A transportation bill jammed with proposals on pedestrian safety and traffic enforcement drew virtual testimony from around 70 people Wednesday afternoon in the first major test of technology during 2021’s largely digital legislative session.
“This will be an interesting day for me,” Rep. Roland Lemar said before directing the five-hour hearing as co-chairman of the Transportation Committee.
At the outset, Lemar described the new process: members of the public had been given a randomly assigned spot in line and a link to log into the hearing. At the appropriate time, the committee’s clerk pulled them into a Zoom conference, where they had a few minutes to address a window of lawmakers looking back at them through their devices. The committee made accommodations for late sign-ins and held time for dropped internet connections.
Lemar reminded committee members that the digital hearing was still subject to state public disclosure laws and warned them against using the virtual platform’s chat function to engage in private conversation.

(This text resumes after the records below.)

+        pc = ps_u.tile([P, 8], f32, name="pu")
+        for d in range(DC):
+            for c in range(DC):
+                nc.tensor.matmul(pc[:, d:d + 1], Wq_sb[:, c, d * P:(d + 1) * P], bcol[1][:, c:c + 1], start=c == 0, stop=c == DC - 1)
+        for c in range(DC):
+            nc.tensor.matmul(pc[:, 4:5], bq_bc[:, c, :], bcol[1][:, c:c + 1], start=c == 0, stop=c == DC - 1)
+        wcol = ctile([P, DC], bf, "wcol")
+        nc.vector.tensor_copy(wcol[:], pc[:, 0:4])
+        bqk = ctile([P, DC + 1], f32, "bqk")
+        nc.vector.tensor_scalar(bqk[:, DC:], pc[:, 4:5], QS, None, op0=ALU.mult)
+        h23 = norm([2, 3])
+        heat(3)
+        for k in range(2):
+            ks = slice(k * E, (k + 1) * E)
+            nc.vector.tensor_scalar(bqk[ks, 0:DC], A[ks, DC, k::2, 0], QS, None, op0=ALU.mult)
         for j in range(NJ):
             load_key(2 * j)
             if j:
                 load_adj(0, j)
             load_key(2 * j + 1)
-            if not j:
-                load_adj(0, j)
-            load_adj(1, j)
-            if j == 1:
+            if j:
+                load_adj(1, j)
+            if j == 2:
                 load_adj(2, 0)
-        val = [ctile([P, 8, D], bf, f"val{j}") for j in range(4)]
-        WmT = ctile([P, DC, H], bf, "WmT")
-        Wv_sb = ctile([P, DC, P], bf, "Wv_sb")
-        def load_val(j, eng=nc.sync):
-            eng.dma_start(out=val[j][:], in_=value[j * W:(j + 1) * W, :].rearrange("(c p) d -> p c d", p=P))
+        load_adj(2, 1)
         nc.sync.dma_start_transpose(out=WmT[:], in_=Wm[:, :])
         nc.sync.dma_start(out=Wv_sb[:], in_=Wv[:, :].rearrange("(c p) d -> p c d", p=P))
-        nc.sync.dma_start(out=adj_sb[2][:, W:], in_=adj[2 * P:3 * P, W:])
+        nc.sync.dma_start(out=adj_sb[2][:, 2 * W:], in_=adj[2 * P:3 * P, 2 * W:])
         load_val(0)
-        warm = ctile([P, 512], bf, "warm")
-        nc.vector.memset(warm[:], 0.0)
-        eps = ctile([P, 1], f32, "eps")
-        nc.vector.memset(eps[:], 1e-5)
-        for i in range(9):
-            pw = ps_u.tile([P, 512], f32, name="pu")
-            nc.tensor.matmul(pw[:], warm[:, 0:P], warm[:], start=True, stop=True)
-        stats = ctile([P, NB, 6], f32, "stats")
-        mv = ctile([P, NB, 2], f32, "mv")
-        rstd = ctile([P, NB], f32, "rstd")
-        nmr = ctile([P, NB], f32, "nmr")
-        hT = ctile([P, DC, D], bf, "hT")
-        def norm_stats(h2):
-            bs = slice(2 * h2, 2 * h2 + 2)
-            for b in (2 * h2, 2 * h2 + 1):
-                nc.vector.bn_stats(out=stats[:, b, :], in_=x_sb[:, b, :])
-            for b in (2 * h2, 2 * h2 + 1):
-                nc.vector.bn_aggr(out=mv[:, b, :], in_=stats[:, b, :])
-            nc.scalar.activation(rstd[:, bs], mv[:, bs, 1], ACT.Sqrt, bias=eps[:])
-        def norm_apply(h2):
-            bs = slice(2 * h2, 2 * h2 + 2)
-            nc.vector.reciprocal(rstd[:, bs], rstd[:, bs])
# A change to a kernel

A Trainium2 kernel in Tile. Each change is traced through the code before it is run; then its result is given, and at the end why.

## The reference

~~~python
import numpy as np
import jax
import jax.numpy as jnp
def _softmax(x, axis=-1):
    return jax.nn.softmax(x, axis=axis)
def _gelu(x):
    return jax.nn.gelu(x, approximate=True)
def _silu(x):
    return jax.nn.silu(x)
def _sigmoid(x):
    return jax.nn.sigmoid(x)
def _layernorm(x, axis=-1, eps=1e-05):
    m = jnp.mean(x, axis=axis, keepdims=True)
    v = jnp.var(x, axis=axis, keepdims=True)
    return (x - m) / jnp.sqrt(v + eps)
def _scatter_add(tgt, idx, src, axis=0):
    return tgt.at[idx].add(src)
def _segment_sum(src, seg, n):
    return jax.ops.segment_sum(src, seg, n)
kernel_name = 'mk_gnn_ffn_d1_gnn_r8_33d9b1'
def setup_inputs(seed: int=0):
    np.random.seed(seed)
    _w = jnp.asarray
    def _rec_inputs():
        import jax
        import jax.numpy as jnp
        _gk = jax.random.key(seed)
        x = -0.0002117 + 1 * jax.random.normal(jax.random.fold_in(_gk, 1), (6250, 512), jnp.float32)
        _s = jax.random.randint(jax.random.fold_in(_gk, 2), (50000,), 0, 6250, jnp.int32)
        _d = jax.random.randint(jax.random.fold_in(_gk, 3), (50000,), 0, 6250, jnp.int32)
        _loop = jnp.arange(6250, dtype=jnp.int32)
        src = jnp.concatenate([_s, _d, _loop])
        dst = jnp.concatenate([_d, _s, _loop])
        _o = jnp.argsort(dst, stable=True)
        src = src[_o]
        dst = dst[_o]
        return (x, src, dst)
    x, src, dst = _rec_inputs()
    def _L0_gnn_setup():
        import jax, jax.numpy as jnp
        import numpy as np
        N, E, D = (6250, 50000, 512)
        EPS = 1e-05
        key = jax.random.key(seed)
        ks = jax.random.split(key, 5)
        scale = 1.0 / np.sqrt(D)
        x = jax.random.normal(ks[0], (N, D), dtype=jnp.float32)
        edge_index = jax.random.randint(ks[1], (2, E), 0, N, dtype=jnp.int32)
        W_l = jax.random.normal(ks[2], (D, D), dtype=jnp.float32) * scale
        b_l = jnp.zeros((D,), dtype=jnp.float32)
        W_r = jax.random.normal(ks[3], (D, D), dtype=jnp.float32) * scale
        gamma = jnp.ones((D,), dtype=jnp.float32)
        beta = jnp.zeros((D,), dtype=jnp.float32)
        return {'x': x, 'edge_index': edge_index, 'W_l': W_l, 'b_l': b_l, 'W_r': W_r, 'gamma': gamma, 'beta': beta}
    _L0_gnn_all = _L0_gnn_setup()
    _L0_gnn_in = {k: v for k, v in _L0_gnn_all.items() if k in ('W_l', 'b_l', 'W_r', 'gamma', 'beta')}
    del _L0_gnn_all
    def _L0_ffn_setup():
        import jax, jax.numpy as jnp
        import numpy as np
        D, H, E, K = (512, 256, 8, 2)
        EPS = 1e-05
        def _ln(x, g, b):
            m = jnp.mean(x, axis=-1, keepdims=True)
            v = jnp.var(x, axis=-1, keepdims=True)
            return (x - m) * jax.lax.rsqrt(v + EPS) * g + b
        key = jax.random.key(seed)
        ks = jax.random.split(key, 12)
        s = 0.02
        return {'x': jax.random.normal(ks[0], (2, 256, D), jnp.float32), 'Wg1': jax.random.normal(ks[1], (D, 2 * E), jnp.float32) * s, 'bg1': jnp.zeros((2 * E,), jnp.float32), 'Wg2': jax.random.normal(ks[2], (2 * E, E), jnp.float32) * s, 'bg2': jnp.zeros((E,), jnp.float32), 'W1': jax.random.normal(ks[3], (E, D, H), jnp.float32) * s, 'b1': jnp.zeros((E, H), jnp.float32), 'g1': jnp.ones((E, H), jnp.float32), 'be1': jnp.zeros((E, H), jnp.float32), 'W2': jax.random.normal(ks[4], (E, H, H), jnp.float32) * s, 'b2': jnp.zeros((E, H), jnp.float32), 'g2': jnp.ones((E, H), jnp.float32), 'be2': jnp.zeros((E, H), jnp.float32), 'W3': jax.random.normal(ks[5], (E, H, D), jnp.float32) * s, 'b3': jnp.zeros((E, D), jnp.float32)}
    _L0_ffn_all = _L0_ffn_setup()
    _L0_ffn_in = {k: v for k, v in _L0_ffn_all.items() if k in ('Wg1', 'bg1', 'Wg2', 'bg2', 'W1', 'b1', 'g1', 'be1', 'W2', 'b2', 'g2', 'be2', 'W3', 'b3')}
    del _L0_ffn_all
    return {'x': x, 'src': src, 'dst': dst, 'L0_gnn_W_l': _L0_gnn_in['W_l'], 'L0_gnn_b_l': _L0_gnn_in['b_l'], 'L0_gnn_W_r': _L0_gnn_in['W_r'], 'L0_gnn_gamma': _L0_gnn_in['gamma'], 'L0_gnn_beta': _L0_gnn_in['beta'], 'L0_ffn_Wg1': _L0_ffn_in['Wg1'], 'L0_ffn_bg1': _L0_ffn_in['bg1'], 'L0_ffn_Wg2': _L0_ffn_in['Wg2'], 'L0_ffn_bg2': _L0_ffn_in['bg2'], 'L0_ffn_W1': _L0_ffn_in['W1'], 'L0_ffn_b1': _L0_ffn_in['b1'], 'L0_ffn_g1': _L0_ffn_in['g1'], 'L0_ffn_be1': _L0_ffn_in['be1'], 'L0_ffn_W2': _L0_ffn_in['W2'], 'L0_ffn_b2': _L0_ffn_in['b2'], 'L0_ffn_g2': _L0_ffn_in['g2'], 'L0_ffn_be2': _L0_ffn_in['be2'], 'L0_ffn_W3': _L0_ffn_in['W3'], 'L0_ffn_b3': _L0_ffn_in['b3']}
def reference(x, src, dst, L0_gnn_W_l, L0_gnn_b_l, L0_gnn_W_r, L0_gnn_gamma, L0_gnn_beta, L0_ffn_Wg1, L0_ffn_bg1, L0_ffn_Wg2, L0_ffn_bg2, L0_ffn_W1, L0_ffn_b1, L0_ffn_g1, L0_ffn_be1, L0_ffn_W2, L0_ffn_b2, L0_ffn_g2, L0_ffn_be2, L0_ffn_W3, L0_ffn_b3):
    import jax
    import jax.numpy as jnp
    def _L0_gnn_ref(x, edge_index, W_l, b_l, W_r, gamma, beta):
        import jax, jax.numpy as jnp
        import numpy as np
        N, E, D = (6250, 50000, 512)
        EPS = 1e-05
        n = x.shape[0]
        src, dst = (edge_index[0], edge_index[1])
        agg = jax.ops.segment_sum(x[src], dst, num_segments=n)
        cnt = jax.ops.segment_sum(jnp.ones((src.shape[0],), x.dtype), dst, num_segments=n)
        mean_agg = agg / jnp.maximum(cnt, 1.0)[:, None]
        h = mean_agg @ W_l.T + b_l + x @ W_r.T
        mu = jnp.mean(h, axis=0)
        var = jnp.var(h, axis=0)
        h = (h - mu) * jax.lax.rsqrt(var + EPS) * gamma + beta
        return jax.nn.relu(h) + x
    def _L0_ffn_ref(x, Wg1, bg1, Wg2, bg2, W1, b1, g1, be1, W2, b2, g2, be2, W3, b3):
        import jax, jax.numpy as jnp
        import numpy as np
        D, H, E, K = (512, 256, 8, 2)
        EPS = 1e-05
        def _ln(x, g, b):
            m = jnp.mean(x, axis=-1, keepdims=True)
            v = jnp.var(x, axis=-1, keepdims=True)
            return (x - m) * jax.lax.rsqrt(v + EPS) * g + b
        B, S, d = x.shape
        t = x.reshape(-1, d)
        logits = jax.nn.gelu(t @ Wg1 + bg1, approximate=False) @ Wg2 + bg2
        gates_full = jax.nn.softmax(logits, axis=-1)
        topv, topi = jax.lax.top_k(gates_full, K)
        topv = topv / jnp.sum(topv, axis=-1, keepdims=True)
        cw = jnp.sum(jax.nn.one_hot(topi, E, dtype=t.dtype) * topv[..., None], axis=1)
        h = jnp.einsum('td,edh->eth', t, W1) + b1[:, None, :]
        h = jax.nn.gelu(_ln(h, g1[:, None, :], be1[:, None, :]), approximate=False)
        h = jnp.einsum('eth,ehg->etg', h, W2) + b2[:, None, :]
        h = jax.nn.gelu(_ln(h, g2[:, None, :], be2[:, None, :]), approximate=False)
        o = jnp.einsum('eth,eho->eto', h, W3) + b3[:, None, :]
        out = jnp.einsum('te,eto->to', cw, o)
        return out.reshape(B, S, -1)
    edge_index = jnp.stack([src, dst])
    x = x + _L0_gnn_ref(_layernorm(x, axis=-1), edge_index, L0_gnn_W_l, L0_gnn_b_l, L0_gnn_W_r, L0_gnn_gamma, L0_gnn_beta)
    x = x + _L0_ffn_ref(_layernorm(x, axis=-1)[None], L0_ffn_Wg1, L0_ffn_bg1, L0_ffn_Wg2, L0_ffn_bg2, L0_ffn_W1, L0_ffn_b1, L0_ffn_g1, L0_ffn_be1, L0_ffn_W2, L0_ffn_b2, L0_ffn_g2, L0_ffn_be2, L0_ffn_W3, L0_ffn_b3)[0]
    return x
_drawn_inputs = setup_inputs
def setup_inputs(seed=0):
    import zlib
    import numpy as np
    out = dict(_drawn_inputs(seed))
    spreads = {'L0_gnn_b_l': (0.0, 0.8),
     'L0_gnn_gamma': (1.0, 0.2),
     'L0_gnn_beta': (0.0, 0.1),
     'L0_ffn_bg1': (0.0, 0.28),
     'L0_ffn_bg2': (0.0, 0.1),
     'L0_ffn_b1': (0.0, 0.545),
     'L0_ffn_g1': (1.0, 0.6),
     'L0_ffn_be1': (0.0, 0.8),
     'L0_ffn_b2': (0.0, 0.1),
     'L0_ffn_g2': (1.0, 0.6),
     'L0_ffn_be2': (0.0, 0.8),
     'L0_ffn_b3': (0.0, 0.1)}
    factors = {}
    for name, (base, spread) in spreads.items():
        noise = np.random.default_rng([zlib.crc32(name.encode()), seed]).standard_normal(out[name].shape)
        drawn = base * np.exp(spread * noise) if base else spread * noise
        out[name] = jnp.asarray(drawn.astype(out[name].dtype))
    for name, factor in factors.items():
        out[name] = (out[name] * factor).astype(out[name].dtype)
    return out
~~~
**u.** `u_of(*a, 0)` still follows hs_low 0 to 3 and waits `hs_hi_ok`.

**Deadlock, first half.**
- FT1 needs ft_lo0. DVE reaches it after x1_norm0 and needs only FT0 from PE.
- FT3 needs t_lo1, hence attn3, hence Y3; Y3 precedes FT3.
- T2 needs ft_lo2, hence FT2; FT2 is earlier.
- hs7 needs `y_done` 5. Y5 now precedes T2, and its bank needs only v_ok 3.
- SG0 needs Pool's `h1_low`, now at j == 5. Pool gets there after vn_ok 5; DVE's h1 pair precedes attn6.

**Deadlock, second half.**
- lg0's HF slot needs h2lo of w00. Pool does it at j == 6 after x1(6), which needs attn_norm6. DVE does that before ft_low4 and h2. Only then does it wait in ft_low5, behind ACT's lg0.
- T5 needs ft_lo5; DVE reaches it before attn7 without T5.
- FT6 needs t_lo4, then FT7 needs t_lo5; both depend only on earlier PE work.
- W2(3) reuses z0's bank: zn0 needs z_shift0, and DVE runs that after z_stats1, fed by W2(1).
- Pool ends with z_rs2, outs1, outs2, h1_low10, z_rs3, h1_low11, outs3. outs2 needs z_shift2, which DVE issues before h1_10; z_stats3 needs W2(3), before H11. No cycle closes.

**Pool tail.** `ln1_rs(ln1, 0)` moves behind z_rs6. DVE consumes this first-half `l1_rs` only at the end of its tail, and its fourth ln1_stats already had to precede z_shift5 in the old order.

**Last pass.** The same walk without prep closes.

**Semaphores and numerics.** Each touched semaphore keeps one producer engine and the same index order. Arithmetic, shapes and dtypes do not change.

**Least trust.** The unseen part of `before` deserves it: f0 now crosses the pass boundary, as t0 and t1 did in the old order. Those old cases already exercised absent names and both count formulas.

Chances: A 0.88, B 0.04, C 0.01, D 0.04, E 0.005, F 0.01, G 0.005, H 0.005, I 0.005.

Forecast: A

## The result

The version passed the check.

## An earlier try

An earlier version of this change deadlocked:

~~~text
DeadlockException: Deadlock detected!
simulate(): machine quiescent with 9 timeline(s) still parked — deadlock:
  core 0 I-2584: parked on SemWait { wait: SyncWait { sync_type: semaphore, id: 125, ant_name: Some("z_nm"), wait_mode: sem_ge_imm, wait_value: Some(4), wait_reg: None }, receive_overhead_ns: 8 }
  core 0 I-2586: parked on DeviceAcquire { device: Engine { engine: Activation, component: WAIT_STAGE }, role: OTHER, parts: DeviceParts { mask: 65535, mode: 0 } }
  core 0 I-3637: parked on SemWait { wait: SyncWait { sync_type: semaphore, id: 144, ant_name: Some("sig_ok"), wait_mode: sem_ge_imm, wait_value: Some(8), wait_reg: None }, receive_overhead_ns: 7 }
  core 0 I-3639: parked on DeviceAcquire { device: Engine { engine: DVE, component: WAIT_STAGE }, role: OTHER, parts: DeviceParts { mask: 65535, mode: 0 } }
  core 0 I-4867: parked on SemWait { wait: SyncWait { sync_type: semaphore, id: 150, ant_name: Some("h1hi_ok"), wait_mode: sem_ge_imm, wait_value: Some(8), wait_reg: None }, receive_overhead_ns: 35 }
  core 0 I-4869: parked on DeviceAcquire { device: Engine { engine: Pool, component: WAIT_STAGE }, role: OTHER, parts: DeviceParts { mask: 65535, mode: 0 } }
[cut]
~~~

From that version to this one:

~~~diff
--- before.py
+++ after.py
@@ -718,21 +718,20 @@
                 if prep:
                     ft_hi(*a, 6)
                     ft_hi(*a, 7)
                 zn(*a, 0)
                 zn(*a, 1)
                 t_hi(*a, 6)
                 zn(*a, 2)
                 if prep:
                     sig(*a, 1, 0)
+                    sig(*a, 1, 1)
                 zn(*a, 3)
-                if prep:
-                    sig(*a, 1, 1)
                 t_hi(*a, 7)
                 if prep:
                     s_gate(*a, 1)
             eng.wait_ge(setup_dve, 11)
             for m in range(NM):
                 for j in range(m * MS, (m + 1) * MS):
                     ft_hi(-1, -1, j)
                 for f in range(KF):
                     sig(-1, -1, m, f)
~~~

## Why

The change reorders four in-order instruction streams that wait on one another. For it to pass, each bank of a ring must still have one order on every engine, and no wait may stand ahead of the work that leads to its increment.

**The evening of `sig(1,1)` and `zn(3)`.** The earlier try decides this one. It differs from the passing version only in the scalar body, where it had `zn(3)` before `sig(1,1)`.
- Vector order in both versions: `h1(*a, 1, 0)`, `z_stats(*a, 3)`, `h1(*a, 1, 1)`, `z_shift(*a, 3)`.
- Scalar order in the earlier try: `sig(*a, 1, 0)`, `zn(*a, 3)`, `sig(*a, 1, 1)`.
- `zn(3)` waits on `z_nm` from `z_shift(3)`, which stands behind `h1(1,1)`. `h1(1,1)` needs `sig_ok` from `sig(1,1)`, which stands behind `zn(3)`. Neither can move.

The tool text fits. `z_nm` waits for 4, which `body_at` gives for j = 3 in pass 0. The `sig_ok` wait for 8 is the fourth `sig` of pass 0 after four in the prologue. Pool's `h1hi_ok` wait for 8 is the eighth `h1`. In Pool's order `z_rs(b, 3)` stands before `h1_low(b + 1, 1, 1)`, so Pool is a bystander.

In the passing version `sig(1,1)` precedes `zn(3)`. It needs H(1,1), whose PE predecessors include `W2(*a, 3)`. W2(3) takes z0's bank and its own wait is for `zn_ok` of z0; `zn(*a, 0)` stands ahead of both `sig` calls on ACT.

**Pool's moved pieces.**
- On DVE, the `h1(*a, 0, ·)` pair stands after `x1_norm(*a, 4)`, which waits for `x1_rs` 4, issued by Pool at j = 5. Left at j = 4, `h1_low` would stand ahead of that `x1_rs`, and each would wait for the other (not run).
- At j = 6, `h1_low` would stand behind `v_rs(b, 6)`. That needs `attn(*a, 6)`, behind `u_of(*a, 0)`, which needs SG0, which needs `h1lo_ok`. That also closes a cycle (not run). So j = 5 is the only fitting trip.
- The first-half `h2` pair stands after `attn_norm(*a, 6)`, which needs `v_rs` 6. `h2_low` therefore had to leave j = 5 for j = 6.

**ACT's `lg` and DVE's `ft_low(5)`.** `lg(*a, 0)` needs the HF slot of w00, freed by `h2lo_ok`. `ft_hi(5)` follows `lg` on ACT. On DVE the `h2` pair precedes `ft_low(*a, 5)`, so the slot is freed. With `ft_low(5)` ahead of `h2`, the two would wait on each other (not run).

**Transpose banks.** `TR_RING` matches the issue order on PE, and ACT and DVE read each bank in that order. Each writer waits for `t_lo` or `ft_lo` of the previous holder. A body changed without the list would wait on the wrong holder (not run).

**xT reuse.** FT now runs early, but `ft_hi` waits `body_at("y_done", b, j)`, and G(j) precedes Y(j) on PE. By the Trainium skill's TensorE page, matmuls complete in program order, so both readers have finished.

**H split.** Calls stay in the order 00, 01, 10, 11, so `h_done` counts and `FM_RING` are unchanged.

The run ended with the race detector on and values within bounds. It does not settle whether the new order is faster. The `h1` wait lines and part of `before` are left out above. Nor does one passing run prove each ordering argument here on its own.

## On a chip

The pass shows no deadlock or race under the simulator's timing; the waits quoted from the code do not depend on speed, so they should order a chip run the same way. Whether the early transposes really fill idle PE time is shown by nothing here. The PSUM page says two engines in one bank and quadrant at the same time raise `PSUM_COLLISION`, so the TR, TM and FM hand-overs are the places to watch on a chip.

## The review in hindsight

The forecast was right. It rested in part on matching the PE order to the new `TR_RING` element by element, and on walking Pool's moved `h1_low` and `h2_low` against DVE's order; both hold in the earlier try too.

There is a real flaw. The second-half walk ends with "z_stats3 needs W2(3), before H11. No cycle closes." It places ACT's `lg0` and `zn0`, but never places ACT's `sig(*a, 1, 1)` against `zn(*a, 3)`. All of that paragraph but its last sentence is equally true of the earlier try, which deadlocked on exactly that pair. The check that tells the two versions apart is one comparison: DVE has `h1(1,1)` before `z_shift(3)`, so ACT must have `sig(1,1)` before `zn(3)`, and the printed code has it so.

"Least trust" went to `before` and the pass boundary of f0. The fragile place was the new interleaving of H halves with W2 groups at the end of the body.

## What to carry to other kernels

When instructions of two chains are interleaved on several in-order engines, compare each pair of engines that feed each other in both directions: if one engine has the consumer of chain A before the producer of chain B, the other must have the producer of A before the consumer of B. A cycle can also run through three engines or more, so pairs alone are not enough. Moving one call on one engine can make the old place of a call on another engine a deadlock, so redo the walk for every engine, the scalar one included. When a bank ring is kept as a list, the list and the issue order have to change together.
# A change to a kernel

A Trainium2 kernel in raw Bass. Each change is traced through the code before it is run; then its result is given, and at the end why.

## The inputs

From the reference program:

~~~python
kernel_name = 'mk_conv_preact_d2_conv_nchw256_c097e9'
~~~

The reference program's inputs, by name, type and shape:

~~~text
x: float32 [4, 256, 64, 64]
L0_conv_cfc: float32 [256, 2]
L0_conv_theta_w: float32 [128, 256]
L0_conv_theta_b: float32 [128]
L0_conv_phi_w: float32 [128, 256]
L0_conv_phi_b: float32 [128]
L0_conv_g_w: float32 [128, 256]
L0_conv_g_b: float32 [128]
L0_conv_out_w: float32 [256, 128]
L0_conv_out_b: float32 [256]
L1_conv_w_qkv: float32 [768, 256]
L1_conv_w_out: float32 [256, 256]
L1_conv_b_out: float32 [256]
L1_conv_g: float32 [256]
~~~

“It is very hard for our clerk to transcribe emojis into a public record,” he said.
Despite some brief technology hiccups and occasional reshuffling of the speaking order, the hearing moved along at an even pace and the digital setting did little to dull the emotional impact of some of the day’s testimony.
Dr. Richard Belitsky logged into the virtual conference to speak in support of a provision to allow the use of automated traffic enforcement cameras. He recounted the 2008 death of Mila Rainof, a 27-year-old medical student who was struck by a car as she crossed a New Haven street. Rainoff could not see the vehicle because it was obscured by a nearby truck. The driver of the car was speeding up, trying to beat a changing traffic light, Belitsky said.
“Mila was just steps from reaching the curb,” he said. “It was my job as deputy dean for education at the medical school to call her parents residing in California to inform them of what had happened to their daughter. It was the most difficult and heartbreaking call of my professional career. A feeling that has never left me.”
It was a painful story and it had a clear impact on Lemar, a Democrat from New Haven who said his community was “layered with these stories.” He brushed his eyes after he thanked Belitsky for highlighting the severity of the pedestrian safety issue in New Haven. He said it was “the reason, frankly, why I’m in the position I’m in.”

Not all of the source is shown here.